During the faculty convocation held at Farmington High Wednesday, Superintendent Kathleen Greider introduced Kelly Sanders, literacy specialist at West District School, as the 2012-2013 Teacher of the Year for Farmington Public Schools.
She is also a semi-finalist for Connecticut Teacher of the Year.
“I’m thrilled and while this is a great honor, I feel I should share it,” Sanders said in a phone interview. “When I stood up at the convocation, there were so many on my side. So many mentors and colleagues have helped me along the way.”
A member of the Farmington faculty since 1989, Sanders initially taught kindergarten at West District, then first grade and Reading Recovery at Union School before returning to West District 11 years ago. She has also served as a workshop presenter at professional development activities for the school district, and since 2008, has been the program leader for the Summer Learning Academy in Farmington.
As a literacy specialist, she works with students who need extra support in reading and writing, spelling and vocabulary.
“I also work alongside teachers in the classroom; we call it coaching,” Sanders said. “We see what works and problem solve together. Teaching is like the ultimate team sport. It’s a collective effort and as teachers we need to fling the doors open and share our resources. That’s how we improve.”
Each school has its own literacy specialist and they work together across town to align their practices.
When it comes to students, Sanders believes that all students can achieve high levels.
“My job is to figure out how each child can succeed,” she said. “Everyone learns differently and it’s up to the teacher to crack the code. There’s intrigue in unlocking it.”
Greider stated in a press release that Sanders’ high expectations are evident in the countless hours she dedicates to analyzing student data with colleagues, developing personalized interventions for our neediest learners, and implementing instructional best practices to ensure that all students achieve academic and personal excellence.”

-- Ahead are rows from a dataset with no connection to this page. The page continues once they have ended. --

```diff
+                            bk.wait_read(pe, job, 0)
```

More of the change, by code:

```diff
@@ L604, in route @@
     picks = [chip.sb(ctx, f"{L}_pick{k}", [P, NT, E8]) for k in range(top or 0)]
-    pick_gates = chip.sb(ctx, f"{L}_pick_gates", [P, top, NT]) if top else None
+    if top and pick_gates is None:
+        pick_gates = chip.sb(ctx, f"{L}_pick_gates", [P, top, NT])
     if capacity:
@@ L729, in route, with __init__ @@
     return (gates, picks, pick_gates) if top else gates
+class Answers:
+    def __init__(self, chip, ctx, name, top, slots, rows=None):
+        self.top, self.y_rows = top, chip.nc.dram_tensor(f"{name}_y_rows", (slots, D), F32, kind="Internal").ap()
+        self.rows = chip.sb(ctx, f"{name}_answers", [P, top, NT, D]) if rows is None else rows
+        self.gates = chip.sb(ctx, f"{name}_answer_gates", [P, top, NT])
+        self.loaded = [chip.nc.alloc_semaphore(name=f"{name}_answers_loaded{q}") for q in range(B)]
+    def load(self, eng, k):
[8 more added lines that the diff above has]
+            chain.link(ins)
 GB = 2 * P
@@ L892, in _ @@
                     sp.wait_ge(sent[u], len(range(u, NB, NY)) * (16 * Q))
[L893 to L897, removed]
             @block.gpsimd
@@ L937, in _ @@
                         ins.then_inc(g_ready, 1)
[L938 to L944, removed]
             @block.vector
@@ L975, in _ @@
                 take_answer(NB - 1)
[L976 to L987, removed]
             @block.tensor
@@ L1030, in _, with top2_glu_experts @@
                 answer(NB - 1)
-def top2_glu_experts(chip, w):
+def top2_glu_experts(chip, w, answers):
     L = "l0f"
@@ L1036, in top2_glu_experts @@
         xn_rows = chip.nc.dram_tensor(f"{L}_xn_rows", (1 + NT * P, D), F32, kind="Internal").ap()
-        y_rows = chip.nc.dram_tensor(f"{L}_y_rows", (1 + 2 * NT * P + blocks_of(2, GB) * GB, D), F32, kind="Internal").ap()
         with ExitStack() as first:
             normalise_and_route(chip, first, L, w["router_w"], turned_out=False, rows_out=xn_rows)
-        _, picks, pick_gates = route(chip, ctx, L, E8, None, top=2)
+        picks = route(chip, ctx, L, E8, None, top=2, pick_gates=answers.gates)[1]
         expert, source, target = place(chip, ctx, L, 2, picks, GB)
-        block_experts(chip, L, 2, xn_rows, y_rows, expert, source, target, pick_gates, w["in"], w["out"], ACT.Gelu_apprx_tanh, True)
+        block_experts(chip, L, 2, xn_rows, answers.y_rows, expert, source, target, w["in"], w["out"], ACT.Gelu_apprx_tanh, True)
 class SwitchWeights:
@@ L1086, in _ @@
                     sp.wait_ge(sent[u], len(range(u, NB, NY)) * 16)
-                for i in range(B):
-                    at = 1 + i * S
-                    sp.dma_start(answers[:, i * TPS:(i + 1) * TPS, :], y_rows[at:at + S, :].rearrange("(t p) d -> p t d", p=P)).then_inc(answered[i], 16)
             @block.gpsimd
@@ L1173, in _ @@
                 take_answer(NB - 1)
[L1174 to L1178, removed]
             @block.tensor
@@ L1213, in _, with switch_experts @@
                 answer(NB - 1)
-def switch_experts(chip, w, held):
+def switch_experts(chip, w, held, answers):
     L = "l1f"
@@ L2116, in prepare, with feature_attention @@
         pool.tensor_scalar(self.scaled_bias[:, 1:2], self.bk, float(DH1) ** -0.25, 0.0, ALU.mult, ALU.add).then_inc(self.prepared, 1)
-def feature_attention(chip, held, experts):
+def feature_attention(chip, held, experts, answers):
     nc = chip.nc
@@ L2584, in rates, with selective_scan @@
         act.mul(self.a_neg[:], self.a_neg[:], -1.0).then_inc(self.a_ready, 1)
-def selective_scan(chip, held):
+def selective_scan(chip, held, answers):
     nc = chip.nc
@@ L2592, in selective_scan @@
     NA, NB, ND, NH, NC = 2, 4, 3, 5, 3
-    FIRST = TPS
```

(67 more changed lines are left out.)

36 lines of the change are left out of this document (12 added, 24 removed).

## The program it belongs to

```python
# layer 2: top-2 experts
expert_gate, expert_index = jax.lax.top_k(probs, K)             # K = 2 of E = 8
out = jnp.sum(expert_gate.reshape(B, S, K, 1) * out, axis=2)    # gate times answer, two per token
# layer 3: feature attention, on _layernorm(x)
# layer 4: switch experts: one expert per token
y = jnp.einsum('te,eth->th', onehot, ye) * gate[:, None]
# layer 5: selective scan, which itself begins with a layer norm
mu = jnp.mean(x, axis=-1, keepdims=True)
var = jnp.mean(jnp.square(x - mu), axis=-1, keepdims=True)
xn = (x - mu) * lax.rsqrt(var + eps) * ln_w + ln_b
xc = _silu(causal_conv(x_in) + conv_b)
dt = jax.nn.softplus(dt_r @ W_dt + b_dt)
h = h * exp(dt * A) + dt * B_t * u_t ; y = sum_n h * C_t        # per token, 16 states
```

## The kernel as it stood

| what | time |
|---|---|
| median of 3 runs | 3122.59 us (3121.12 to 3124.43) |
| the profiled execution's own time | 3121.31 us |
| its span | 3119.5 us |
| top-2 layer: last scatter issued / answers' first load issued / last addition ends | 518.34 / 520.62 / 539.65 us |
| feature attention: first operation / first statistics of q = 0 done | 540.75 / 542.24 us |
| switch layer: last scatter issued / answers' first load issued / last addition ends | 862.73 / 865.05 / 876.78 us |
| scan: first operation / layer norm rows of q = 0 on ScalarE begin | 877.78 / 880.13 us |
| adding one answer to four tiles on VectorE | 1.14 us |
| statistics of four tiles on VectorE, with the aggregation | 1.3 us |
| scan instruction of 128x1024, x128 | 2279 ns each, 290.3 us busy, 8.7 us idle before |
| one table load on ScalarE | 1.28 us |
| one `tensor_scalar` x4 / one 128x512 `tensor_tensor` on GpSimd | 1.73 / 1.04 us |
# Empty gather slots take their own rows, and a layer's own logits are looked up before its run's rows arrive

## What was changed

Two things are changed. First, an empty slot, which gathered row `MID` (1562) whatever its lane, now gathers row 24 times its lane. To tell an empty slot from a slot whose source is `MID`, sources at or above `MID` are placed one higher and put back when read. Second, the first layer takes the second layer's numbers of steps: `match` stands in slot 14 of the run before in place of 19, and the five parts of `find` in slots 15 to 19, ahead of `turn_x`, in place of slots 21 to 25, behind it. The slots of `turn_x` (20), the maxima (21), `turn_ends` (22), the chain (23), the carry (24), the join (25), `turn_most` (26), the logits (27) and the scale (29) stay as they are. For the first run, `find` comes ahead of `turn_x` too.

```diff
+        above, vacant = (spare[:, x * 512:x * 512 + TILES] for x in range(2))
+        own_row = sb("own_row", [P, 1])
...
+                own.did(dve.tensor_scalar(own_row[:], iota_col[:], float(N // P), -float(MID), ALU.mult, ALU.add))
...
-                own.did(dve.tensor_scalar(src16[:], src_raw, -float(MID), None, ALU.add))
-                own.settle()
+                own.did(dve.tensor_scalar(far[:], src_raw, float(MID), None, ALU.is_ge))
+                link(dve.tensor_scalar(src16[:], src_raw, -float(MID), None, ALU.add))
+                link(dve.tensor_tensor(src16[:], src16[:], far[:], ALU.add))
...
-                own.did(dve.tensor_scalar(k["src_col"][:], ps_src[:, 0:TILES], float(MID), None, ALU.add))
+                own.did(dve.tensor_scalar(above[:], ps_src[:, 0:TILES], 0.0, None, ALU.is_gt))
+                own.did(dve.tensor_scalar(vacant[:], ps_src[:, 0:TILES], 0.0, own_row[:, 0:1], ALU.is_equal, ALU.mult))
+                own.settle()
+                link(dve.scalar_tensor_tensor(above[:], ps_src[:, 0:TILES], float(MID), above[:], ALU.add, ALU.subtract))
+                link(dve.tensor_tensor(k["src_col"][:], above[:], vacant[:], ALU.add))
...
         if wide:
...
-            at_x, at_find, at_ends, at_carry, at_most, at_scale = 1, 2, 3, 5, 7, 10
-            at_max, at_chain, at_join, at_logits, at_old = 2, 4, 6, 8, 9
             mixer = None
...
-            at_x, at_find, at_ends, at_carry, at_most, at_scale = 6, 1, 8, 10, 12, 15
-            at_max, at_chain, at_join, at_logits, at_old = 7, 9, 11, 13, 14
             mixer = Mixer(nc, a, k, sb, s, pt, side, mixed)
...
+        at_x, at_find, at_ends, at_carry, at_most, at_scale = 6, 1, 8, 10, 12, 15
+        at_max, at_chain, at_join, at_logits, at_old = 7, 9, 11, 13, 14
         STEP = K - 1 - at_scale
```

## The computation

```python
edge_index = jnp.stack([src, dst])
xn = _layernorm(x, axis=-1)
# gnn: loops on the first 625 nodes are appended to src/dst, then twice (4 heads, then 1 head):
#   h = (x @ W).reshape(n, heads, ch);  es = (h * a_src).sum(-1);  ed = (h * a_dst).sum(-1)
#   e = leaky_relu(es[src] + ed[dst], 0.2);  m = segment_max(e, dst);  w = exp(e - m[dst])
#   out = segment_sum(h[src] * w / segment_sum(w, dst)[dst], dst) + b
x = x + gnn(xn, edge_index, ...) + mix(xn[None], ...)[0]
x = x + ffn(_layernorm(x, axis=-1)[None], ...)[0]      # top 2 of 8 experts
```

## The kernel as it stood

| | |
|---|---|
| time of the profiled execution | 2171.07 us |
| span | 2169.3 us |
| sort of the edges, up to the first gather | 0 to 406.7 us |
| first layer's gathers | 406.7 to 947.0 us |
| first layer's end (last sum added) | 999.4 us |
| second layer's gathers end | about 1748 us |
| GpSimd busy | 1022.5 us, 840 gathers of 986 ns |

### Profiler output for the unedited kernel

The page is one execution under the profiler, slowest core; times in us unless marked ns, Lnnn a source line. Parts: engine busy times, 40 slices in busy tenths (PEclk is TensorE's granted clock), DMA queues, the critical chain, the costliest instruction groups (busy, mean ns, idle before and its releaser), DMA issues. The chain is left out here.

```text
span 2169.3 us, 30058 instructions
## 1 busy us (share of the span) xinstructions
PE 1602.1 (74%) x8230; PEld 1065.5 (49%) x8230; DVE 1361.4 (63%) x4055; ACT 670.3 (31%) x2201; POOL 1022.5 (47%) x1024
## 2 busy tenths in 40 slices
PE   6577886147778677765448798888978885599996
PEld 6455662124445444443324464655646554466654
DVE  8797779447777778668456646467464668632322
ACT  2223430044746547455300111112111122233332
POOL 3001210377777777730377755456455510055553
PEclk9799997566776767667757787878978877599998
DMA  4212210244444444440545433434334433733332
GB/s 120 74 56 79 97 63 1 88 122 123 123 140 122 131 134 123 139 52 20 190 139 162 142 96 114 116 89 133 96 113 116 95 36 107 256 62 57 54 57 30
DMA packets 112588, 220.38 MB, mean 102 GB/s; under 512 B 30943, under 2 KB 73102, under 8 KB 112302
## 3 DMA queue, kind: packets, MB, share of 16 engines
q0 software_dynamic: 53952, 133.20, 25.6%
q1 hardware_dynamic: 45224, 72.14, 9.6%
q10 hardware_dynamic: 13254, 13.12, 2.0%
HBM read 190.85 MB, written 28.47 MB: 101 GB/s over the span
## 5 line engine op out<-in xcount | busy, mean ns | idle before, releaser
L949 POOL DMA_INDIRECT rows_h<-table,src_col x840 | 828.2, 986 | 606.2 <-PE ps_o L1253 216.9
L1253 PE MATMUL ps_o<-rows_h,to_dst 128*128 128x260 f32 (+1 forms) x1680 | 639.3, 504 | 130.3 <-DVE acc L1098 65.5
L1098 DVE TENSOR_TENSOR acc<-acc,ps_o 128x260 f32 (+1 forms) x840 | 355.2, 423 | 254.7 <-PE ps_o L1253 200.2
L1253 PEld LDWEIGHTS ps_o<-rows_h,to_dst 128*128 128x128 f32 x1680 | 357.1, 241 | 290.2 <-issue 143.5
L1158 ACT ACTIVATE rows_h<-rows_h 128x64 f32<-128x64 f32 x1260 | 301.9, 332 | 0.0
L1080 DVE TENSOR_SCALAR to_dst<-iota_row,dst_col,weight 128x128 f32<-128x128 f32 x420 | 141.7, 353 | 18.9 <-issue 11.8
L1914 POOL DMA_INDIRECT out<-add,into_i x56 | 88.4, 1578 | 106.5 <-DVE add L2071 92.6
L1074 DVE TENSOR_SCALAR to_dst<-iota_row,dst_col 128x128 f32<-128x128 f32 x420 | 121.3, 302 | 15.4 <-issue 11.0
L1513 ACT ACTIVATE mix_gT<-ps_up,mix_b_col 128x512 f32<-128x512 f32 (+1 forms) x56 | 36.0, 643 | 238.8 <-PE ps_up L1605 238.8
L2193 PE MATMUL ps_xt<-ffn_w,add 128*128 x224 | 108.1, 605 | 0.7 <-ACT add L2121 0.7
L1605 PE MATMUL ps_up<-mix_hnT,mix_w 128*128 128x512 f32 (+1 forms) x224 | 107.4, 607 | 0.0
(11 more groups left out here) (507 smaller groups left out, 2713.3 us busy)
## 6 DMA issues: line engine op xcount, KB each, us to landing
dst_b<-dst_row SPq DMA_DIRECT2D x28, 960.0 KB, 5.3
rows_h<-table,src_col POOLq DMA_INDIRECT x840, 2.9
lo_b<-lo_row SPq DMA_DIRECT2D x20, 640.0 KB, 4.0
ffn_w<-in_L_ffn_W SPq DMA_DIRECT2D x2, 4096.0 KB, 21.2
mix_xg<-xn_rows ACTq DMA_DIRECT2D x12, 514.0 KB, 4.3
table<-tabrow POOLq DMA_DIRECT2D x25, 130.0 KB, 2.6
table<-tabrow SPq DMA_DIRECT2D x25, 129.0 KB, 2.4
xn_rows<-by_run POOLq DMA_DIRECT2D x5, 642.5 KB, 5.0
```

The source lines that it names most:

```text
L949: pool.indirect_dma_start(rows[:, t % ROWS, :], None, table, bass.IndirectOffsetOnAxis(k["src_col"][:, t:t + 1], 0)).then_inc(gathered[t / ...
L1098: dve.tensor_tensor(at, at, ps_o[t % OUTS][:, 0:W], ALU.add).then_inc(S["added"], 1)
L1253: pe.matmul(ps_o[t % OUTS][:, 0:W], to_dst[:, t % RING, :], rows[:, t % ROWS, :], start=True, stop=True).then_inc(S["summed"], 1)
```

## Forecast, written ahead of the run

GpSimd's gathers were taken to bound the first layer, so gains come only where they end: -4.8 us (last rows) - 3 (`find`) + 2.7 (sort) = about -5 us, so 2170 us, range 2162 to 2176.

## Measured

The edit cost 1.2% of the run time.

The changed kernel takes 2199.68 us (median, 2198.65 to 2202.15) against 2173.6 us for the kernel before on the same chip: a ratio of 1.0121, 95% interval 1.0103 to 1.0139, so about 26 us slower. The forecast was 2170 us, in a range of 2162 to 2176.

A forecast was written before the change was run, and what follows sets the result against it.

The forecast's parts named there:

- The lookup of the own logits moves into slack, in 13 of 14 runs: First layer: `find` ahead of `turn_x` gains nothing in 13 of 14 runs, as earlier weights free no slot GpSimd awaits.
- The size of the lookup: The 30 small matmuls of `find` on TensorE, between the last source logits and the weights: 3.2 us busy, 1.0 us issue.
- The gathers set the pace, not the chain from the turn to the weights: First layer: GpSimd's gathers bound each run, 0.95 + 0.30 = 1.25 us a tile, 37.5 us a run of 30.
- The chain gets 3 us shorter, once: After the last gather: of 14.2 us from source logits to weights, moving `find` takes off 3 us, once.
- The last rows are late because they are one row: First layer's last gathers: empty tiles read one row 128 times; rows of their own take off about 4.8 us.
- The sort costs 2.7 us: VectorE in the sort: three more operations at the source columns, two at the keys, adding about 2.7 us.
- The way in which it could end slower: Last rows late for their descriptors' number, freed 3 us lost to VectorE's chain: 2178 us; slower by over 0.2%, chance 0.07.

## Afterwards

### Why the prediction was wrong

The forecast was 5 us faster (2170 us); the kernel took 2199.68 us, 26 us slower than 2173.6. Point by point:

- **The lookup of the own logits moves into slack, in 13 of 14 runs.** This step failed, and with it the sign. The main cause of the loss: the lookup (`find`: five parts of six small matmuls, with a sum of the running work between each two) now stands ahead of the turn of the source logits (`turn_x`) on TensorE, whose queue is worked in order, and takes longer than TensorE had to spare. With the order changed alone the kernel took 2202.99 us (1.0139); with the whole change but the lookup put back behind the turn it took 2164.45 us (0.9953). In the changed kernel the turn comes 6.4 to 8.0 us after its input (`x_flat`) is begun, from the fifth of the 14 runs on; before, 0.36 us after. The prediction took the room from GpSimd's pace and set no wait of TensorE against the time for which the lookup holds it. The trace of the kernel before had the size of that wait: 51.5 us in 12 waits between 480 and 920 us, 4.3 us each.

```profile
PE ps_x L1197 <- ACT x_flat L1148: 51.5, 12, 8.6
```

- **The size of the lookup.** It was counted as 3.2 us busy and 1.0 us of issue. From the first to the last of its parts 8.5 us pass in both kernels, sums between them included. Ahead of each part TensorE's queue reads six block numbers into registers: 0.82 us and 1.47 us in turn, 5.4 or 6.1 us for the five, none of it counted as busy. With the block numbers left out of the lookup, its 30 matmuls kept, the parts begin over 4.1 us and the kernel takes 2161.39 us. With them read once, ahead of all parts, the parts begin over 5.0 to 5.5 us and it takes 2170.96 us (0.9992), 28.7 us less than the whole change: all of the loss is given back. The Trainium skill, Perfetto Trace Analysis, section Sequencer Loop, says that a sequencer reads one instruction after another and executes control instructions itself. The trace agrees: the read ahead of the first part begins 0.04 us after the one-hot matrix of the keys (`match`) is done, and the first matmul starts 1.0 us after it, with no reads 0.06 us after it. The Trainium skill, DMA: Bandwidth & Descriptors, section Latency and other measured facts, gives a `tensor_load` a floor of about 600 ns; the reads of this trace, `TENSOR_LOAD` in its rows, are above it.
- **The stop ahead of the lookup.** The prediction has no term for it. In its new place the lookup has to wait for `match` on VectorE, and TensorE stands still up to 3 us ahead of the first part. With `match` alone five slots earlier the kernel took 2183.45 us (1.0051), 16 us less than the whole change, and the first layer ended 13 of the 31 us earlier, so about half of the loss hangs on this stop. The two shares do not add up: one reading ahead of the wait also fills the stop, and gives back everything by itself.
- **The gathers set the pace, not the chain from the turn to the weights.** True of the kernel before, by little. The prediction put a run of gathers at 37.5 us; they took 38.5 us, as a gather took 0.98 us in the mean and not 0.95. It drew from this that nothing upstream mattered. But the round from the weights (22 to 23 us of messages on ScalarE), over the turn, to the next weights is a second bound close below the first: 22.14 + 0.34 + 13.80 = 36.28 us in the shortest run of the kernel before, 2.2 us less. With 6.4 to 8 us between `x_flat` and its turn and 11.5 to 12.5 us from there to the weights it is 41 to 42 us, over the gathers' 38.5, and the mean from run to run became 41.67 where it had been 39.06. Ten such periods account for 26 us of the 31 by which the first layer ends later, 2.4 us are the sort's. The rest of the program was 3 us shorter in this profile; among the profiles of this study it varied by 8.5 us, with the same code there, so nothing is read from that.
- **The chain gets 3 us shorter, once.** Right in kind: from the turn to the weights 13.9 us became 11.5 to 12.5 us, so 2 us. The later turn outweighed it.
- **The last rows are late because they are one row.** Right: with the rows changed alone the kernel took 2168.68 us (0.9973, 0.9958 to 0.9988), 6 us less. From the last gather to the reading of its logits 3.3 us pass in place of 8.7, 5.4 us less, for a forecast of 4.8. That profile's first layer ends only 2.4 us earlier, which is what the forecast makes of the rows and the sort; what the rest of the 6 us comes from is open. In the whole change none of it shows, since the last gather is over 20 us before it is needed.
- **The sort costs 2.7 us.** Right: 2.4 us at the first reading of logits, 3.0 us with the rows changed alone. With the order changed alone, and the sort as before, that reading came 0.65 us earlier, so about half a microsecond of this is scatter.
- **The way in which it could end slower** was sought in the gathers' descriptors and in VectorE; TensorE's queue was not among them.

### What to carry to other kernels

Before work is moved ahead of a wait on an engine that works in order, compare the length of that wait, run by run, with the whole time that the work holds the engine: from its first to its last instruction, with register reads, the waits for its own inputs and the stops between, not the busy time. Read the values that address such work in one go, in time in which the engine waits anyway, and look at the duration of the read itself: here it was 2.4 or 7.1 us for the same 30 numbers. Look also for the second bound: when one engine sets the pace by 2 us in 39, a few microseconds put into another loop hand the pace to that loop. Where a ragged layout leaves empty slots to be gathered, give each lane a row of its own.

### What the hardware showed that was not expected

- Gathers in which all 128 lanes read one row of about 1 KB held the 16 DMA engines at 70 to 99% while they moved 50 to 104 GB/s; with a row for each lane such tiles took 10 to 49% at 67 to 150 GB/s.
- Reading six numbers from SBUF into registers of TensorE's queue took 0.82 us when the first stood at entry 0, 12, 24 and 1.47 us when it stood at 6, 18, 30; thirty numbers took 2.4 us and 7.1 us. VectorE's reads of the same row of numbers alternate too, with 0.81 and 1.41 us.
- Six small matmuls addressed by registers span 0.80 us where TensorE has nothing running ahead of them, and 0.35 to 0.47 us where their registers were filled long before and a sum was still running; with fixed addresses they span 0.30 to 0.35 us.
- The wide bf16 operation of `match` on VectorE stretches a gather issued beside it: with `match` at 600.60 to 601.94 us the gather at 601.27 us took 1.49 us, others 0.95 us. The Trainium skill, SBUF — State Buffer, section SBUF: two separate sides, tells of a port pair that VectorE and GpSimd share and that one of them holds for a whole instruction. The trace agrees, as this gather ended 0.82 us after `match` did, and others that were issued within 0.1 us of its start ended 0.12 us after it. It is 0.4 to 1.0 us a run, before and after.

Sanders said she leaves no stone unturned and has been compared to “a bulldog on a pant leg – and that’s how she was described in a recommendation letter written by her principal, Sharon Lowery.
“Kelly is the gold standard for excellence in teaching,” Lowery said. “Whether working with students or peers, Kelly is the happiest when helping others to learn.”
Sanders was instrumental in developing a district-wide model of assessment-driven intervention with an emphasis on early intervention strategies in literacy, Greider said.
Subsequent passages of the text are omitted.